L’Islande, l’Irlande, le Danemark, la Norvège, l’Espagne, la Pologne, le Portugal, la Finlande, la France, le Canada et la Suède ont annoncé leur participation à cet effort.

Les exportations israéliennes de biens et services se sont élevées à environ 159 milliards de dollars, dont environ 250 millions de dollars proviennent de Judée, Samarie, Jérusalem-Est et du plateau du Golan. Roey Fisher, chef de l’Administration du commerce extérieur au ministère de l’Économie et de l’Industrie, a déclaré à The Press Service of Israel.

Fisher a indiqué à TPS-IL que la principale préoccupation n’est pas nécessairement la perte directe des ventes britanniques ou européennes. Au contraire, il a averti que les importateurs étrangers pourraient devenir réticents à traiter avec des entreprises israéliennes parce qu’ils sont incertains quant à l’origine des produits.
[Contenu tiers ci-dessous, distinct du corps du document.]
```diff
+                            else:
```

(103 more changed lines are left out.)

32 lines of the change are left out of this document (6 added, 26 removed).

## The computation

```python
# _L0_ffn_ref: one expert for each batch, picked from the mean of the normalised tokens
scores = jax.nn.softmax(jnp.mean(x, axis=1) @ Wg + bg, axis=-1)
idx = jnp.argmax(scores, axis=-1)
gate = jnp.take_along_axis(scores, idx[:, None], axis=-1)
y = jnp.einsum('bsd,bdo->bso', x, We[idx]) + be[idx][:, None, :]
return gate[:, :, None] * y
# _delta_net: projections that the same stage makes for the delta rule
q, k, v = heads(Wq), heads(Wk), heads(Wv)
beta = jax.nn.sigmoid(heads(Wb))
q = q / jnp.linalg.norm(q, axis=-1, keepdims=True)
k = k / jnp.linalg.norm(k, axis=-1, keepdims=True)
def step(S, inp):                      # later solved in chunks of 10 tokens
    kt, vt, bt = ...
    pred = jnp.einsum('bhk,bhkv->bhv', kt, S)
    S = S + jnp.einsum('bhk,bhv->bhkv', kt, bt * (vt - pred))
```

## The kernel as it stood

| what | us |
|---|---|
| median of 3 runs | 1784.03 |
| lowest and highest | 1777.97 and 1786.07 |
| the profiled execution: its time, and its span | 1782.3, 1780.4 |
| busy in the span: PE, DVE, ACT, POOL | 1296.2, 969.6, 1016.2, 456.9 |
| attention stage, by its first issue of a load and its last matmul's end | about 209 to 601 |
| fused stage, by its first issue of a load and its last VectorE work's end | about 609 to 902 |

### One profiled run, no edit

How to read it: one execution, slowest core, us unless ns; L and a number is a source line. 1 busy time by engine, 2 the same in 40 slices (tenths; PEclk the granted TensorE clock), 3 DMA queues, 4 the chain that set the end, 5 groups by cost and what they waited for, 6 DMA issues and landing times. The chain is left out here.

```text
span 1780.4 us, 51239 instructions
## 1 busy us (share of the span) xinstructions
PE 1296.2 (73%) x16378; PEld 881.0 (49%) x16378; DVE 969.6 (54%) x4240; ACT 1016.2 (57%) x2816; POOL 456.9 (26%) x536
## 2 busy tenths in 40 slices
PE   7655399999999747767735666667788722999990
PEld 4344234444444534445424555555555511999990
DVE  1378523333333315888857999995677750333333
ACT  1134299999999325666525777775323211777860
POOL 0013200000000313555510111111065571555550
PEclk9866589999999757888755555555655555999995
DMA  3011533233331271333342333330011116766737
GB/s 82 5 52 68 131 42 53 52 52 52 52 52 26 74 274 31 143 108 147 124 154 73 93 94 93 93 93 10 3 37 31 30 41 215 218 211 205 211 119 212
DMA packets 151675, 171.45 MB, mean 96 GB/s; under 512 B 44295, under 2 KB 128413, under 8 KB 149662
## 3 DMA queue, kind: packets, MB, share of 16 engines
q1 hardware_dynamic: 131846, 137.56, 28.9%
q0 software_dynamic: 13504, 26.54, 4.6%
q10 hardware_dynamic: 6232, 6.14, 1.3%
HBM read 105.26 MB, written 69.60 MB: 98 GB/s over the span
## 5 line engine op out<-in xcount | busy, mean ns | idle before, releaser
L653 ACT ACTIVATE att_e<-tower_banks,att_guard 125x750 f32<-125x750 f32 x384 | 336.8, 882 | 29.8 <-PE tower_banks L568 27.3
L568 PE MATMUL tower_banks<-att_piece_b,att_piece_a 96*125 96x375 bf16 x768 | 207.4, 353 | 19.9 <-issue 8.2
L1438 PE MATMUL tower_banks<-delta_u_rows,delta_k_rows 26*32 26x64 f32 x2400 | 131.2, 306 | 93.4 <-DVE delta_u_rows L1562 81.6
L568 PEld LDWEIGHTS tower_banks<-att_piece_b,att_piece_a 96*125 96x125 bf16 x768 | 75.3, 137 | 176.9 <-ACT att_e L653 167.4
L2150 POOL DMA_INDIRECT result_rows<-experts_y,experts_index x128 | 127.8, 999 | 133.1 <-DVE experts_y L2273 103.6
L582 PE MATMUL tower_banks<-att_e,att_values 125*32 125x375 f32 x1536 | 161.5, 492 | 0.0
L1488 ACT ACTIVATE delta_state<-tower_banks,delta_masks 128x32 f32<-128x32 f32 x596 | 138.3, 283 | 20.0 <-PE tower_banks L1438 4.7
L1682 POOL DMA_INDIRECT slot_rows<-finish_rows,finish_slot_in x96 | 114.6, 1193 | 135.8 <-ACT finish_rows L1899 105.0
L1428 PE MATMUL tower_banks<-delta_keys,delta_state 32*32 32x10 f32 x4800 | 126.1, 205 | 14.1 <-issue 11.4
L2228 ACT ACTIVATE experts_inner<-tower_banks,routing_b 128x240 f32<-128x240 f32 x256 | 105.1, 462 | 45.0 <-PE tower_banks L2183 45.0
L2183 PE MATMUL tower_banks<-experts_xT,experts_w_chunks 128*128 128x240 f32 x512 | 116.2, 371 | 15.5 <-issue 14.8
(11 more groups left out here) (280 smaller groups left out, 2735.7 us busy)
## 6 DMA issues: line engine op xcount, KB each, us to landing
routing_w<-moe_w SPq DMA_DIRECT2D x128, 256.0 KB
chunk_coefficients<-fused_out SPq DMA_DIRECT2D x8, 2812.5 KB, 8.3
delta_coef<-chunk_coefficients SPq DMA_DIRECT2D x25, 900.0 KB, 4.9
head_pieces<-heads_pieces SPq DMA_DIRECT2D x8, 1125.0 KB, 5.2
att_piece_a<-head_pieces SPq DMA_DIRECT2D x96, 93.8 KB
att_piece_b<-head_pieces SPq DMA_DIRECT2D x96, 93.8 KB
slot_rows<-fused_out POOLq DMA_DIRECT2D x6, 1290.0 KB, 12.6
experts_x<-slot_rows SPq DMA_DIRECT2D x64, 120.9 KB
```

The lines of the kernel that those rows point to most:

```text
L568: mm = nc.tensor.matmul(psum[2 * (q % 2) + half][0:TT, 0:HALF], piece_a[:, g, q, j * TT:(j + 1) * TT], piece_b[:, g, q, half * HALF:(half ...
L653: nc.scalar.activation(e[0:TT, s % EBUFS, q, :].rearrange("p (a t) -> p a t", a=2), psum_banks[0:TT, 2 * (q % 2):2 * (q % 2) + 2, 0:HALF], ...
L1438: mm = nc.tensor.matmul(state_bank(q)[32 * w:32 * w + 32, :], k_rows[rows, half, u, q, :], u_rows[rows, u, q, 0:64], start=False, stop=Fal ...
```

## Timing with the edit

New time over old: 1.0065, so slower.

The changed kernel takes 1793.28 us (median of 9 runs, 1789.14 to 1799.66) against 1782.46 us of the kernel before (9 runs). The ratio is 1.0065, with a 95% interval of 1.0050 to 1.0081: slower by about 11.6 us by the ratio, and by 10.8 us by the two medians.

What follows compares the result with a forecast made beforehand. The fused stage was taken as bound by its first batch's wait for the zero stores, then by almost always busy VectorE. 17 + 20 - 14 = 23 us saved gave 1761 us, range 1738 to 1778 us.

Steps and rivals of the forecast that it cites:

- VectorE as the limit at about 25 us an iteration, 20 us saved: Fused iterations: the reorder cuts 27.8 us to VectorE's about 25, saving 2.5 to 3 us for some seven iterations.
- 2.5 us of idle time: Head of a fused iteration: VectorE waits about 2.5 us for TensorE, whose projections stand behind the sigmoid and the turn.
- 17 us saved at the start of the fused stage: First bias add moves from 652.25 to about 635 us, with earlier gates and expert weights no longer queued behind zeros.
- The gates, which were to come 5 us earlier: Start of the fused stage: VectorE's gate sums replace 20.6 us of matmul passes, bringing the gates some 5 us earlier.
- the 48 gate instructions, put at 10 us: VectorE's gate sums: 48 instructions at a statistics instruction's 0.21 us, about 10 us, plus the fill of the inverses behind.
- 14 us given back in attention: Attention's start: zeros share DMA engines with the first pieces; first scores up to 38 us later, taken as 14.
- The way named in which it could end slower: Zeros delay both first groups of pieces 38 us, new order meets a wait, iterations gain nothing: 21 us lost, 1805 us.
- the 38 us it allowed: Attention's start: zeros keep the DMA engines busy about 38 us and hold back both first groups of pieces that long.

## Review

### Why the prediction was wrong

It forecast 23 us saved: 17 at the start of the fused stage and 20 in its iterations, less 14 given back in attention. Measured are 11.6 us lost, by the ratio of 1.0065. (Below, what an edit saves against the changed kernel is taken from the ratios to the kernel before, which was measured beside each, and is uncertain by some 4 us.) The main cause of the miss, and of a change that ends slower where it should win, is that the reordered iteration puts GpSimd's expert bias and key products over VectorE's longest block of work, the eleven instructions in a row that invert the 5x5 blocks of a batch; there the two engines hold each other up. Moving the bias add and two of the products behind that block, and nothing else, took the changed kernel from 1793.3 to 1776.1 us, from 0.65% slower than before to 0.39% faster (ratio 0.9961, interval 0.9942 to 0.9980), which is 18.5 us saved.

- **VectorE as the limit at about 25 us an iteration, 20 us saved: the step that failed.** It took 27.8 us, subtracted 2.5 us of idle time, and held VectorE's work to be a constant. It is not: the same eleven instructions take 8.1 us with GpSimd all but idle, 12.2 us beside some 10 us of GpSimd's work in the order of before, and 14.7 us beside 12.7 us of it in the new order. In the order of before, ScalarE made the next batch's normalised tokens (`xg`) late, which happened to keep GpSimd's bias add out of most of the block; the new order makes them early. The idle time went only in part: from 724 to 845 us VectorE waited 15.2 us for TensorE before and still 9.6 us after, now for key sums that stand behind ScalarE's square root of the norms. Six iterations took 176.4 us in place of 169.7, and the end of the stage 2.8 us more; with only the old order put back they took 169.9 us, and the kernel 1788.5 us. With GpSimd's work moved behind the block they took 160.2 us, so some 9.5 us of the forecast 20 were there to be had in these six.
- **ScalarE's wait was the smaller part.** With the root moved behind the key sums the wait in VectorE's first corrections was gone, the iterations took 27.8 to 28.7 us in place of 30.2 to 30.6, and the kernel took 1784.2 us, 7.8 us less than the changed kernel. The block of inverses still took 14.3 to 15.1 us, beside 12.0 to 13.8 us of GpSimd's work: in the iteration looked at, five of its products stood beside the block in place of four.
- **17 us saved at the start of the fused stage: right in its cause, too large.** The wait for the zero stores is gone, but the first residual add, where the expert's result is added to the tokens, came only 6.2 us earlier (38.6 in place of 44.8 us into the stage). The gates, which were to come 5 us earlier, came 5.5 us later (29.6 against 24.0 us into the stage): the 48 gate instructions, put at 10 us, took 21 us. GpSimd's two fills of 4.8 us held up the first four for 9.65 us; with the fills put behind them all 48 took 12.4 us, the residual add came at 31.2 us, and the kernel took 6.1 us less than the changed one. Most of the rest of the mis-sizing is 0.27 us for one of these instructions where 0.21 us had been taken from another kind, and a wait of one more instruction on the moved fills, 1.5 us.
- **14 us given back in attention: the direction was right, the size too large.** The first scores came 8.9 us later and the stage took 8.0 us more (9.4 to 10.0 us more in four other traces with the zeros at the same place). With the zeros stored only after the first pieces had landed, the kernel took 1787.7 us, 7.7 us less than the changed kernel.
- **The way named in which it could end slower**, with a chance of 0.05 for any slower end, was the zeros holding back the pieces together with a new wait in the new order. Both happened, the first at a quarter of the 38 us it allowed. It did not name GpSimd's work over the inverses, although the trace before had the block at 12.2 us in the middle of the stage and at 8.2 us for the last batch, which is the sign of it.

« Facteur de dissuasion » sur les exportations

« L’effort principal vise le ‘facteur de dissuasion’ de ces mesures », a expliqué Fisher. « Un importateur anglais pourrait conclure : ‘Je ne sais pas ce qu’est la Ligne verte et de quel côté vient le produit, et je ne devrais pas m’en occuper du tout.’ » La Ligne verte fait référence à la ligne de démarcation de l’accord d’armistice israélo-jordanien de 1949.

L’Administration du commerce extérieur entend déjà les préoccupations des responsables du commerce extérieur et des exportateurs quant au fait que ces mesures rendent plus difficile pour les entreprises israéliennes d’expliquer leurs produits et de trouver des clients, a déclaré Fisher.

Une part importante des biens produits dans les zones touchées est exportée vers l’Union européenne et la Grande-Bretagne, selon Fisher. Les biens de consommation sont particulièrement sensibles car ils sont vendus directement aux clients, tandis que les produits industriels peuvent être moins exposés car leurs acheteurs sont souvent des entreprises ou des institutions.

Au cours des deux dernières semaines, l’Administration du commerce extérieur a aidé les exportateurs touchés à identifier des marchés alternatifs. L’administration a des représentants dans 55 endroits dans le monde qui travaillent à trouver de nouveaux distributeurs et des clients à long terme.

Au-delà de l’Europe, les exportateurs se tournent vers des marchés tels que l’Inde, où il y a un intérêt croissant pour les dattes israéliennes. Fisher a également cité les Émirats arabes unis, où les producteurs israéliens peuvent avoir un avantage concurrentiel, ainsi que le Chili et l’Argentine, qui ont montré de l’intérêt pour les produits israéliens.

L’impact direct de la mesure britannique se concentrerait sur les biens plutôt que sur les services, en particulier les produits agricoles frais, a déclaré Fisher. Il a souligné l’industrie israélienne des dattes comme étant particulièrement vulnérable.

« Israël est une puissance de la datte », a déclaré Fisher. « Israël est un acteur majeur sur le marché mondial des dattes. »

Fisher s’attend à ce que le gouvernement britannique commence à mettre en œuvre ses mesures dans « six à neuf mois ». L’Espagne a mis en place un boycott en janvier, tandis que les restrictions néerlandaises entreront en vigueur le 22 septembre.

Le ministère propose également un programme d’aide spécifique pour les exportateurs de Judée-Samarie et du Golan, comprenant des subventions allant jusqu’à 200 000 shekels (66 000 dollars).

Soulignant l’activité commerciale continue entre Israël et la Grande-Bretagne, Fisher a insisté : « Malgré tout le bruit ambiant, quand l’argent parle et qu’il y a des intérêts économiques et concurrentiels, nous continuons.